Operational And Reputation Considerations
Active PPSR registrations are visible to other financiers and suppliers. Heavy existing security can make it harder to secure new finance or large supplier credit limits without negotiating priority or releases. Planning your capital stack early helps avoid future bottlenecks.
Alternatives To GSAs And How They Interact With Other Contracts
A GSA isn’t the only way to secure finance. Depending on the amount, purpose and risk profile, you may consider:
- Specific Security Agreements (SSAs): Security limited to a defined asset class (for example, a single vehicle or a set of equipment). Narrower security can preserve flexibility for other financing arrangements.

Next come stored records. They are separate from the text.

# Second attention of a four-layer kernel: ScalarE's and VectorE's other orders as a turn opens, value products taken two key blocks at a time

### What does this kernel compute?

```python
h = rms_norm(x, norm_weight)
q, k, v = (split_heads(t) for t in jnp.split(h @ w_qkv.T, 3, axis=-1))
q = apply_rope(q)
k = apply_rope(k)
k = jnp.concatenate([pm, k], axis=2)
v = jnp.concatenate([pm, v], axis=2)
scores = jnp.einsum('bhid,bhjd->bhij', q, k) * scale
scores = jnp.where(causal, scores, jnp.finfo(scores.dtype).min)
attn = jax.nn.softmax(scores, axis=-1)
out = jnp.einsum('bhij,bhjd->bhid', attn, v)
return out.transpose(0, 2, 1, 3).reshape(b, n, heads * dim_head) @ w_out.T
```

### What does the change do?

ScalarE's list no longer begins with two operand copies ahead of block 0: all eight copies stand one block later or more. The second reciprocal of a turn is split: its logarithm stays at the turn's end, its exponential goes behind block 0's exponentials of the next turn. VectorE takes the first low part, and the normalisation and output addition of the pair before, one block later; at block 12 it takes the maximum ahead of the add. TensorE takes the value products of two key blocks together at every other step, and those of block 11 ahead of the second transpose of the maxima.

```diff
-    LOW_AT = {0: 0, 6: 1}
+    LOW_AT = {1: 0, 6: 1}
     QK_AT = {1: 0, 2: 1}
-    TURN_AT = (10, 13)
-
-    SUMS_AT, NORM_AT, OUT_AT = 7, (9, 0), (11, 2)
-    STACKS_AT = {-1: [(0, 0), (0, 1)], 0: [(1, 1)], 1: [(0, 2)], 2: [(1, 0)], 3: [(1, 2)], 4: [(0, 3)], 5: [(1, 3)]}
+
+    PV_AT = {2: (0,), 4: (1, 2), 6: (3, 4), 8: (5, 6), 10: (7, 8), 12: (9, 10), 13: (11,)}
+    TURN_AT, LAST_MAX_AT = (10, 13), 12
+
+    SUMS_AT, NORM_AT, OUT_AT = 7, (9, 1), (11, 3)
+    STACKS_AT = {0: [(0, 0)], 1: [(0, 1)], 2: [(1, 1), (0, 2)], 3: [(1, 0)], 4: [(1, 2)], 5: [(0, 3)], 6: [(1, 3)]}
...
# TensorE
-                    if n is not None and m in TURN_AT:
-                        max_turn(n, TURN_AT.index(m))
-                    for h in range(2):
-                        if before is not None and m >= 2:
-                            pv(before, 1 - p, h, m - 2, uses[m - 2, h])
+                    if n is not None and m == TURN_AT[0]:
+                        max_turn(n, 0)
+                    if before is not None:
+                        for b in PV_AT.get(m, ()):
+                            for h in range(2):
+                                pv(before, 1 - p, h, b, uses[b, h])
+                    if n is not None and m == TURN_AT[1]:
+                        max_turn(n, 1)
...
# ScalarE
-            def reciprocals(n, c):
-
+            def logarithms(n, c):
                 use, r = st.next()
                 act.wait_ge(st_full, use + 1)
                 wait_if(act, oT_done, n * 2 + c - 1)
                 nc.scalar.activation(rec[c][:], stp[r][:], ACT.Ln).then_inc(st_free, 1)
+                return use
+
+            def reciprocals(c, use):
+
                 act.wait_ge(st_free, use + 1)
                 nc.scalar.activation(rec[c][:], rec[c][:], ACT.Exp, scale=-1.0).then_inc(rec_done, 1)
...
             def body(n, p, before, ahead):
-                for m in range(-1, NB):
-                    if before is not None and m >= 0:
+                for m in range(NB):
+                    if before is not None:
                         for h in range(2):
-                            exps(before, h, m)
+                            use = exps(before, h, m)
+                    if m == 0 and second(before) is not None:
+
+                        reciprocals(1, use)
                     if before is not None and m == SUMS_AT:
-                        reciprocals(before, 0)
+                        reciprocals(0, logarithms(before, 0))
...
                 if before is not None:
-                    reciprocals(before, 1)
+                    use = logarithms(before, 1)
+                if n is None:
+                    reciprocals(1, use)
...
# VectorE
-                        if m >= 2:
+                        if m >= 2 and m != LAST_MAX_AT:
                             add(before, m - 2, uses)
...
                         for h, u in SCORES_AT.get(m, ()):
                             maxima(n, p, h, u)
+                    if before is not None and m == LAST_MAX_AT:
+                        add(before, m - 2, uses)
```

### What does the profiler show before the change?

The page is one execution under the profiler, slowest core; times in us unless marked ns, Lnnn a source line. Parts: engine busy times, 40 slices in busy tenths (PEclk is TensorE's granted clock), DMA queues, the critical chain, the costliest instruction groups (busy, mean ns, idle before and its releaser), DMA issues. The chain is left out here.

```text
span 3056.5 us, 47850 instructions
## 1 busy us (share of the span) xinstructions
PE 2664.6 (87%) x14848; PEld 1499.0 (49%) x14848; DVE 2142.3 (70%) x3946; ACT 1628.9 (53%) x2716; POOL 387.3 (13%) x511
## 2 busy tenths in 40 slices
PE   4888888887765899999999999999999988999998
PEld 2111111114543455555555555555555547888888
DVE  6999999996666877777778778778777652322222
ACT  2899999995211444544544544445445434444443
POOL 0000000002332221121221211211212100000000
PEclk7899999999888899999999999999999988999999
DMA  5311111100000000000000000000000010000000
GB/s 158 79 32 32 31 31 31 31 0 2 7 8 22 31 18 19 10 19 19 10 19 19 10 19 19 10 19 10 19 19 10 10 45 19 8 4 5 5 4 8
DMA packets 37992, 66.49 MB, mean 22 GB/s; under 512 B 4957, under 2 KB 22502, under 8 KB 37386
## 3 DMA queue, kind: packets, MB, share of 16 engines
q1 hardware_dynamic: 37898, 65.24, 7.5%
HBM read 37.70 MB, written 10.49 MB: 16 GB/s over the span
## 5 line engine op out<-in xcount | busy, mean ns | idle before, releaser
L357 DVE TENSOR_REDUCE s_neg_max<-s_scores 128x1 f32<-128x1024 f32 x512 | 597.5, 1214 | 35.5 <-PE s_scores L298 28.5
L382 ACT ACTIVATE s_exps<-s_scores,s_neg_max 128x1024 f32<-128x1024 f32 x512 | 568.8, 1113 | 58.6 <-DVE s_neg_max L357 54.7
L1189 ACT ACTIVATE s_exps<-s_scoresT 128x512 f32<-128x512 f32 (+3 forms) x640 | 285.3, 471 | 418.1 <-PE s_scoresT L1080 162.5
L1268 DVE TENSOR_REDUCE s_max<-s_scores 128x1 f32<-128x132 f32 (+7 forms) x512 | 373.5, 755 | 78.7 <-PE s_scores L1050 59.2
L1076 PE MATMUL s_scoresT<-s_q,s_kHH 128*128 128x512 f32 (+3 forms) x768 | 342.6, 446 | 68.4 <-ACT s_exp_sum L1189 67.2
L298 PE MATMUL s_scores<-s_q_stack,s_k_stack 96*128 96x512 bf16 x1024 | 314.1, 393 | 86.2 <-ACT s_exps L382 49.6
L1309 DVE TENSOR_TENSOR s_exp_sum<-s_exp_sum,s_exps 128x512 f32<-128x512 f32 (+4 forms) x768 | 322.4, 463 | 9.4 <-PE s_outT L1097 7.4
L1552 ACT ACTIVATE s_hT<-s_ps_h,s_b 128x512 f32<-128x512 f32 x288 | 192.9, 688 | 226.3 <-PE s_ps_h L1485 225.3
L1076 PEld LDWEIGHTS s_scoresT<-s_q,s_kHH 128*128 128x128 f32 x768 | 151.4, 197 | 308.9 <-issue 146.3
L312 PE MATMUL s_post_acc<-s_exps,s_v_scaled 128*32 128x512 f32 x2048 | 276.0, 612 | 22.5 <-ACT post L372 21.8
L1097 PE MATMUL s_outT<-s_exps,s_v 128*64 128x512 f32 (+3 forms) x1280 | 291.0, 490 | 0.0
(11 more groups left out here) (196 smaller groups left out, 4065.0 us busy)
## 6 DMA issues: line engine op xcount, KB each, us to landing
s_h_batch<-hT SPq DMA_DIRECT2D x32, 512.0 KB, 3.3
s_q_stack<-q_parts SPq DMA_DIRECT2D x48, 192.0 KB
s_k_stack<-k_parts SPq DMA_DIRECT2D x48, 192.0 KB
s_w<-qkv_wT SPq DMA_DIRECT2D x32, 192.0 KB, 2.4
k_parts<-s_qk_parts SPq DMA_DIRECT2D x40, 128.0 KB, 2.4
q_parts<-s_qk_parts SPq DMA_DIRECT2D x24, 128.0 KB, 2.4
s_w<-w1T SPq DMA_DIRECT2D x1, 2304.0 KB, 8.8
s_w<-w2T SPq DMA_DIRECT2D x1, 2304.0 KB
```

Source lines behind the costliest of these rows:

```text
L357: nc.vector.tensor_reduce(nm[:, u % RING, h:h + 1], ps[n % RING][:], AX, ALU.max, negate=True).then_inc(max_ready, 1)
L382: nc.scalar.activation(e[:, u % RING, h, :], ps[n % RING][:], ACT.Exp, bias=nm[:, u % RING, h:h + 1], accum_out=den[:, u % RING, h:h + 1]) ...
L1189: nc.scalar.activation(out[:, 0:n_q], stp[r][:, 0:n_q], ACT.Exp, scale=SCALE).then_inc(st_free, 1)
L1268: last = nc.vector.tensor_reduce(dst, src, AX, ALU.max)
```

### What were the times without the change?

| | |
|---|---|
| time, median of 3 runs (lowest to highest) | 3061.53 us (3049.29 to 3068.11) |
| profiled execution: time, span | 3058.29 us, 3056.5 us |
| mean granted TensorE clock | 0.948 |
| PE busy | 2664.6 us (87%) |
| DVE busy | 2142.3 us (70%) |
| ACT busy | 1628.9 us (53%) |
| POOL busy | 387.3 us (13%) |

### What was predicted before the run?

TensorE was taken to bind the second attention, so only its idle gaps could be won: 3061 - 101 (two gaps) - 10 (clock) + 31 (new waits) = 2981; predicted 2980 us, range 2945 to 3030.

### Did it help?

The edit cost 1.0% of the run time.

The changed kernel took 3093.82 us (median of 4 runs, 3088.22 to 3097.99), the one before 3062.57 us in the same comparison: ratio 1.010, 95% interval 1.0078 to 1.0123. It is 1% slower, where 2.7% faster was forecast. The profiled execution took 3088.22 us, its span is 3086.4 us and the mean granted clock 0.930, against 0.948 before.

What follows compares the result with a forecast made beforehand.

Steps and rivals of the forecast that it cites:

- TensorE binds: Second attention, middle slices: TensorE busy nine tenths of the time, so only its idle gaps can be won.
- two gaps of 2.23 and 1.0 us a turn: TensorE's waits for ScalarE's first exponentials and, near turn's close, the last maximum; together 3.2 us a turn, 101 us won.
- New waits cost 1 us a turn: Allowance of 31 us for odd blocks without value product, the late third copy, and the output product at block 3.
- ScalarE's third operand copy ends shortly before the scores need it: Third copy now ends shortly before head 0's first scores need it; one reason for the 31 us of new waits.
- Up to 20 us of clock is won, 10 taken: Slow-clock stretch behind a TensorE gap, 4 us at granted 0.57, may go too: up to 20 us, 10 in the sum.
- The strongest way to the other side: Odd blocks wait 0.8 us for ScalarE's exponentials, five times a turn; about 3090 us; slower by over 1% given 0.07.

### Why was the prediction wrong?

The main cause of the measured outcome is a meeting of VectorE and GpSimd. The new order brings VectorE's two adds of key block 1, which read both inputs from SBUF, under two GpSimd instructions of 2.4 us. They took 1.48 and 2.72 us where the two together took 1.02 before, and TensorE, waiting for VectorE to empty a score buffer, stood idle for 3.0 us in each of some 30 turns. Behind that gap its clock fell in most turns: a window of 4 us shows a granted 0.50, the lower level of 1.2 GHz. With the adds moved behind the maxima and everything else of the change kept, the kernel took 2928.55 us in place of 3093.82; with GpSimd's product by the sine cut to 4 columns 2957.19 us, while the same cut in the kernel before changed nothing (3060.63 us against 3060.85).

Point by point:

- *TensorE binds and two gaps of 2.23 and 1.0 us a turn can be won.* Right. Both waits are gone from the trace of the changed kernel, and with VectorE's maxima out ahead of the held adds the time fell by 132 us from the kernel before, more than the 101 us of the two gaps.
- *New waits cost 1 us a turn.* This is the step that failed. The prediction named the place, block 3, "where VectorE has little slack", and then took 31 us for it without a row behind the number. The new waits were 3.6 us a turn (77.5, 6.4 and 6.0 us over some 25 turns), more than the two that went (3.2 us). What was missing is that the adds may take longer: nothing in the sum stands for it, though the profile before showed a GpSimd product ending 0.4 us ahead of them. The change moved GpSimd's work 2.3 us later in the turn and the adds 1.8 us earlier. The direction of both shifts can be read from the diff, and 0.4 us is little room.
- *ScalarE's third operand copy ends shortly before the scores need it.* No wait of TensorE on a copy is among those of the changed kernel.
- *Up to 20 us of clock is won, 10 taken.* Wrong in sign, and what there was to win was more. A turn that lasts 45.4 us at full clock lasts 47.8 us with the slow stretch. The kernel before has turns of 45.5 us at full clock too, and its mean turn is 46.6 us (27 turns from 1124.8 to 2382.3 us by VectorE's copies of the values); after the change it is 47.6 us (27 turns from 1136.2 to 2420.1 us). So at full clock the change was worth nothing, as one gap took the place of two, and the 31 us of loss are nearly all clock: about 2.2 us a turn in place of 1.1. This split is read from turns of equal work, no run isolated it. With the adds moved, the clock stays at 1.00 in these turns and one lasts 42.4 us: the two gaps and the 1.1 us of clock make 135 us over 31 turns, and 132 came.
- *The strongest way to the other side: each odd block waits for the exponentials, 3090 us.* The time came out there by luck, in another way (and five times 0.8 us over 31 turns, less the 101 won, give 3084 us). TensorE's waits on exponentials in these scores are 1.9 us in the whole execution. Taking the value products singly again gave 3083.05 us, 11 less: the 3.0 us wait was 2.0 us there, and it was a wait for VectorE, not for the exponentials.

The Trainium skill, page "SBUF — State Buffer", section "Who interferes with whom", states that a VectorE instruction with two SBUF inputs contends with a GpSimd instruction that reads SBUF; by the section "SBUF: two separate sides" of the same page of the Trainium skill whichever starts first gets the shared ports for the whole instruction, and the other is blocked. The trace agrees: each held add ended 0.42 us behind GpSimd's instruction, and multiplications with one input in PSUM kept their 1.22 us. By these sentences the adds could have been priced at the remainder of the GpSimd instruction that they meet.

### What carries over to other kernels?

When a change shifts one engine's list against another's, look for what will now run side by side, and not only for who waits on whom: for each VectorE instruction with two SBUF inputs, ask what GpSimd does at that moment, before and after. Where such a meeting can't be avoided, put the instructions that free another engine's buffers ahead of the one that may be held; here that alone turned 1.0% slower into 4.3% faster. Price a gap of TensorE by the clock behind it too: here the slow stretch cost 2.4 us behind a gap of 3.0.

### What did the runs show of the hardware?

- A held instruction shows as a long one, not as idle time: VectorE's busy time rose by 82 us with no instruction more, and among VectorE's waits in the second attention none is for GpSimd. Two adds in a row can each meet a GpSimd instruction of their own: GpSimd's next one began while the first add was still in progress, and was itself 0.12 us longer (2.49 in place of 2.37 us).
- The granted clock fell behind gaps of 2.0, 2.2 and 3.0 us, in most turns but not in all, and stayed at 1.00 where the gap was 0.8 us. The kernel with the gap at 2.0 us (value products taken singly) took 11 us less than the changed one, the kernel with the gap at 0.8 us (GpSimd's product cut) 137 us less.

- Purchase Money Security Interests (PMSIs): Suppliers or asset financiers often use PMSIs to secure goods or equipment they fund. Correct and timely PPSR registration is vital to gain PMSI super‑priority.

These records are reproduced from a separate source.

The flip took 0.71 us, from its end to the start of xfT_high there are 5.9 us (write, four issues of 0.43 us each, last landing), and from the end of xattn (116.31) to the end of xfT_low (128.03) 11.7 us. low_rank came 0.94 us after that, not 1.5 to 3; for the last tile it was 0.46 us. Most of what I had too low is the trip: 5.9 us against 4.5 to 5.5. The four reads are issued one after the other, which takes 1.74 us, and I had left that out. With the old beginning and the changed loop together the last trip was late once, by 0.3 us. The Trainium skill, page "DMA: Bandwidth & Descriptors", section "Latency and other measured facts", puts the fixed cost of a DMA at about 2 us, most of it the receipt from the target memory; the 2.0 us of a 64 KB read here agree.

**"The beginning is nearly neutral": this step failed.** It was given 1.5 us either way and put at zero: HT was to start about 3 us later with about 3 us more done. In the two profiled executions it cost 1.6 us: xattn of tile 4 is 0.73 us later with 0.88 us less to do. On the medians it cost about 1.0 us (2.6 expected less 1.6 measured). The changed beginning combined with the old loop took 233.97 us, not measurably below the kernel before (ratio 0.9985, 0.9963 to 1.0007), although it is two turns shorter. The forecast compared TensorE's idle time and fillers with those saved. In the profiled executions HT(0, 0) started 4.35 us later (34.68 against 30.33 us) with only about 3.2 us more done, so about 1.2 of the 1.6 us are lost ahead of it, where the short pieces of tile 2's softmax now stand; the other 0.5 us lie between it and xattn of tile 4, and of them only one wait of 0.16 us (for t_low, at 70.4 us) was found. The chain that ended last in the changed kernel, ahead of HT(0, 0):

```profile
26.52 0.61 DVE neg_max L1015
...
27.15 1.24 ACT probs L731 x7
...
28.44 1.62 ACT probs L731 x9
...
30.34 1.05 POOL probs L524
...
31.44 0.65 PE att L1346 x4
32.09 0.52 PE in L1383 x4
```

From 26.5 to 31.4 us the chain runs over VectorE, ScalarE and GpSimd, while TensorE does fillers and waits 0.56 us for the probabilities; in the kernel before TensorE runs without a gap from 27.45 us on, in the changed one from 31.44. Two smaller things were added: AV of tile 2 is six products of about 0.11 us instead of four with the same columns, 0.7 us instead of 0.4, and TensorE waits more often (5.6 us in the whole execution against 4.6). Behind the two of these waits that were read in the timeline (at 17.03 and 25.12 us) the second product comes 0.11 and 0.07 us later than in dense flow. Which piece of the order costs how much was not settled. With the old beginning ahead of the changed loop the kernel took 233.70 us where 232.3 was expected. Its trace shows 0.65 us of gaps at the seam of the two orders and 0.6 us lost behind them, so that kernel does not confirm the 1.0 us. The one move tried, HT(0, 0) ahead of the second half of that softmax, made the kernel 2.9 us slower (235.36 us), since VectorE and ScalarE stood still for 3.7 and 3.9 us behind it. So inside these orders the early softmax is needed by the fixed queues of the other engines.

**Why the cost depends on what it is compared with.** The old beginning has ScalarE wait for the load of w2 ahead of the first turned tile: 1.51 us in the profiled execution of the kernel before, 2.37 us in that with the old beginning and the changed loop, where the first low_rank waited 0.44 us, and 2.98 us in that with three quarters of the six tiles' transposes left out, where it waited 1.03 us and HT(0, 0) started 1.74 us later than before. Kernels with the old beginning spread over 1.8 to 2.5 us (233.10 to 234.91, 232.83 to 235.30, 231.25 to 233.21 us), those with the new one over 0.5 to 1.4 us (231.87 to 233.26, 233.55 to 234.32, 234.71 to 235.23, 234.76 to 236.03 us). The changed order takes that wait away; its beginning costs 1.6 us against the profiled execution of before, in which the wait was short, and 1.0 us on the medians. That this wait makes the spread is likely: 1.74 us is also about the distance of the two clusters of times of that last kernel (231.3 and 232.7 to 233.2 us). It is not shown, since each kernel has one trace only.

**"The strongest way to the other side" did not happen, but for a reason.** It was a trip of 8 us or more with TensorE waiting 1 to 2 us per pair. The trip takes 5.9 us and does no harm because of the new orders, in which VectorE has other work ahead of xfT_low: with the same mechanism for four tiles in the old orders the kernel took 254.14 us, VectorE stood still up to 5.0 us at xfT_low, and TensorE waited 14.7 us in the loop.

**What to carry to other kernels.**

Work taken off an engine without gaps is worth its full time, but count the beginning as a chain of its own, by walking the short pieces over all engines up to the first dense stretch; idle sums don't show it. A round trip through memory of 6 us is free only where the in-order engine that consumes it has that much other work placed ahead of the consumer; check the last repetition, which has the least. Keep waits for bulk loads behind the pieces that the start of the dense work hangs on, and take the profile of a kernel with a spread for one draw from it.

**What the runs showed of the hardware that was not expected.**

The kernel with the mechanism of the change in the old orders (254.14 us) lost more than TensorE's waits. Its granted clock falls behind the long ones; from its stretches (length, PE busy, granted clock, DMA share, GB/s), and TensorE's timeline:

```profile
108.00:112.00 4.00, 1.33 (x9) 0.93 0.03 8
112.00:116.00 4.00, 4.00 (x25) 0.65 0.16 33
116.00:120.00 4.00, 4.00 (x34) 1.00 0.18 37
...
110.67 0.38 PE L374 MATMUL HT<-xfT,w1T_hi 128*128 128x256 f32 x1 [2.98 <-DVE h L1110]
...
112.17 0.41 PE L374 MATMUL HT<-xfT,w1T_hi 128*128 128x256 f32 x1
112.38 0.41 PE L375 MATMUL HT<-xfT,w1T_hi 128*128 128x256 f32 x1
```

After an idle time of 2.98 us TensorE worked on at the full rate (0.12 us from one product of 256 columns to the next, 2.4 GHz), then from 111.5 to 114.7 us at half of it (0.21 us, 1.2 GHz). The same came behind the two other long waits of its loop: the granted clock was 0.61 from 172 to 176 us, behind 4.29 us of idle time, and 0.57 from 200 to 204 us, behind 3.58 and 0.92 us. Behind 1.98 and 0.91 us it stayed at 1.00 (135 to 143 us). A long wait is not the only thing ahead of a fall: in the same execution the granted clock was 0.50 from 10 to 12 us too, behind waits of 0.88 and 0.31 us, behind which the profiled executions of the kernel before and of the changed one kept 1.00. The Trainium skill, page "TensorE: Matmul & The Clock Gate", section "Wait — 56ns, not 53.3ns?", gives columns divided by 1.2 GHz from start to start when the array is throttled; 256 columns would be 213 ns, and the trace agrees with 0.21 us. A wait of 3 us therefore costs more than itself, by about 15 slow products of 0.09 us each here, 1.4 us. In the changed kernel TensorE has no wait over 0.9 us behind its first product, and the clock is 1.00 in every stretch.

- Bank Guarantees: In some contracting situations, an on‑demand guarantee may be required instead of broad security - see this overview of bank guarantees for how they work.
- Unsecured Lending: Possible for smaller amounts or strong credit profiles, though typically at higher interest rates or tighter covenants.

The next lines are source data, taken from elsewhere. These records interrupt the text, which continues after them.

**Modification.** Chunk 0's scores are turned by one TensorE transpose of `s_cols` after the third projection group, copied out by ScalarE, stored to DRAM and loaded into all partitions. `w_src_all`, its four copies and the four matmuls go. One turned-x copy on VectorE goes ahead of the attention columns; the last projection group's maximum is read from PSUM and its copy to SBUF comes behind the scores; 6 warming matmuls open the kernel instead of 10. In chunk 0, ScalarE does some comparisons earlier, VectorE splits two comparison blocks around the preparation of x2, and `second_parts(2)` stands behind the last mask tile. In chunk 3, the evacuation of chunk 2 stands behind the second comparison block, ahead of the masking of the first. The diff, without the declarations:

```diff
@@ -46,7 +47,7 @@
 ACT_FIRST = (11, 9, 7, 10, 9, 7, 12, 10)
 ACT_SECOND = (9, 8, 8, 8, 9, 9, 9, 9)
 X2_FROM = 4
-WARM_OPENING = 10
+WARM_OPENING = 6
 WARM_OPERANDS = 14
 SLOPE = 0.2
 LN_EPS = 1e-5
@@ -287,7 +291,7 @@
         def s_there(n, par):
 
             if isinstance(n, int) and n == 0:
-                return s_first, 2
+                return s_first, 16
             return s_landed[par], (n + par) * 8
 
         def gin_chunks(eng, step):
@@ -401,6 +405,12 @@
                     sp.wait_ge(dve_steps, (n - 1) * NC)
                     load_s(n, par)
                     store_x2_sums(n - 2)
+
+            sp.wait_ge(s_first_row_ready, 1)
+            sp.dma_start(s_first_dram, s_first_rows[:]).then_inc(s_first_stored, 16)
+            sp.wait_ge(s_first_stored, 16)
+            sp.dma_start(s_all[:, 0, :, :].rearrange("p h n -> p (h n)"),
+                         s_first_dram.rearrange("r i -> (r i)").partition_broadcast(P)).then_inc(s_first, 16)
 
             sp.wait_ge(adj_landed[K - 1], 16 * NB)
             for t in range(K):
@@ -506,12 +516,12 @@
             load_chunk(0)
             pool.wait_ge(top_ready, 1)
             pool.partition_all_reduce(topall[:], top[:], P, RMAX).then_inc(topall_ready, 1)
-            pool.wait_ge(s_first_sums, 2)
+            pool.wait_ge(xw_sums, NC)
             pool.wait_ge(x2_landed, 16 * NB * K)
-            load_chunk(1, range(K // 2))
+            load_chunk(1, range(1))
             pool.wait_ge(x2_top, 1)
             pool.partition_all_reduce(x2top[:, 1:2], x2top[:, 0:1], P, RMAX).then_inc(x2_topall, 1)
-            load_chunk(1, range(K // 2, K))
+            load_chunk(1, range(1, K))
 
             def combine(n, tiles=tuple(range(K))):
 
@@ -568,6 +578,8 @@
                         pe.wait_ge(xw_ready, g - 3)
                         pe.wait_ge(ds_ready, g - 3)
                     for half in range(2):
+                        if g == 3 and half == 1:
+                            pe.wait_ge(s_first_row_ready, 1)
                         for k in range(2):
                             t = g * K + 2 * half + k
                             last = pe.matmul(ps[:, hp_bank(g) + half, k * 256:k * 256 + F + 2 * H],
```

Whatever route you choose, make sure your broader contracts align. For example:
- Loan or Facility Agreement: Should align with your budget, include realistic covenants and clearly define events of default.
- Corporate Documents: If you operate a company, ensure your Company Constitution and board processes support borrowing and granting security.
- Commercial Contracts: Major customer, lease or supply agreements might include restrictions or change of control clauses that interact with your finance arrangements.
If you’re buying equipment on finance while also negotiating an AllPAAP GSA for working capital, coordinate timing and PPSR registrations carefully to avoid priority surprises.
Buying Or Selling A Business With Existing GSAs
In business sales, buyers and financiers will search the PPSR against the target entity. Any registered GSAs will need to be discharged or otherwise addressed before completion. Plan early for discharge conditions and lead times so settlements aren’t delayed by last‑minute PPSR issues.
Do You Always Need A GSA?
No. For small facilities or discrete assets, a specific security interest may be enough. But for larger or revolving facilities, lenders usually require an AllPAAP GSA because it’s simpler to administer and provides broader coverage if there’s a default.
If you’re unsure what’s appropriate, start by mapping your funding needs, assets and future plans - then tailor the security to fit those goals without unnecessarily constraining your operations.
Key Takeaways
- A General Security Agreement (GSA) lets a lender take security over some or all of your company’s personal property to secure a loan or other obligations under the PPSA framework.
- Perfection is commonly achieved by PPSR registration, but the PPSA also recognises perfection by possession or control for certain collateral; timely, accurate registrations help lock in priority.
- Read the collateral scope, covenants and events of default closely, and make sure the terms are practical for your day‑to‑day operations and growth plans.
- On default, the usual enforcement step for a secured lender under a GSA is appointing a receiver to take control of secured assets; administrators are typically appointed by the company (or in limited cases by secured creditors).
- Consider alternatives like specific security interests, PMSIs or bank guarantees where a broad AllPAAP GSA would unnecessarily restrict flexibility.
- Coordinate your Loan Agreement, corporate approvals and PPSR filings, and plan early for discharges on repayment to avoid settlement delays.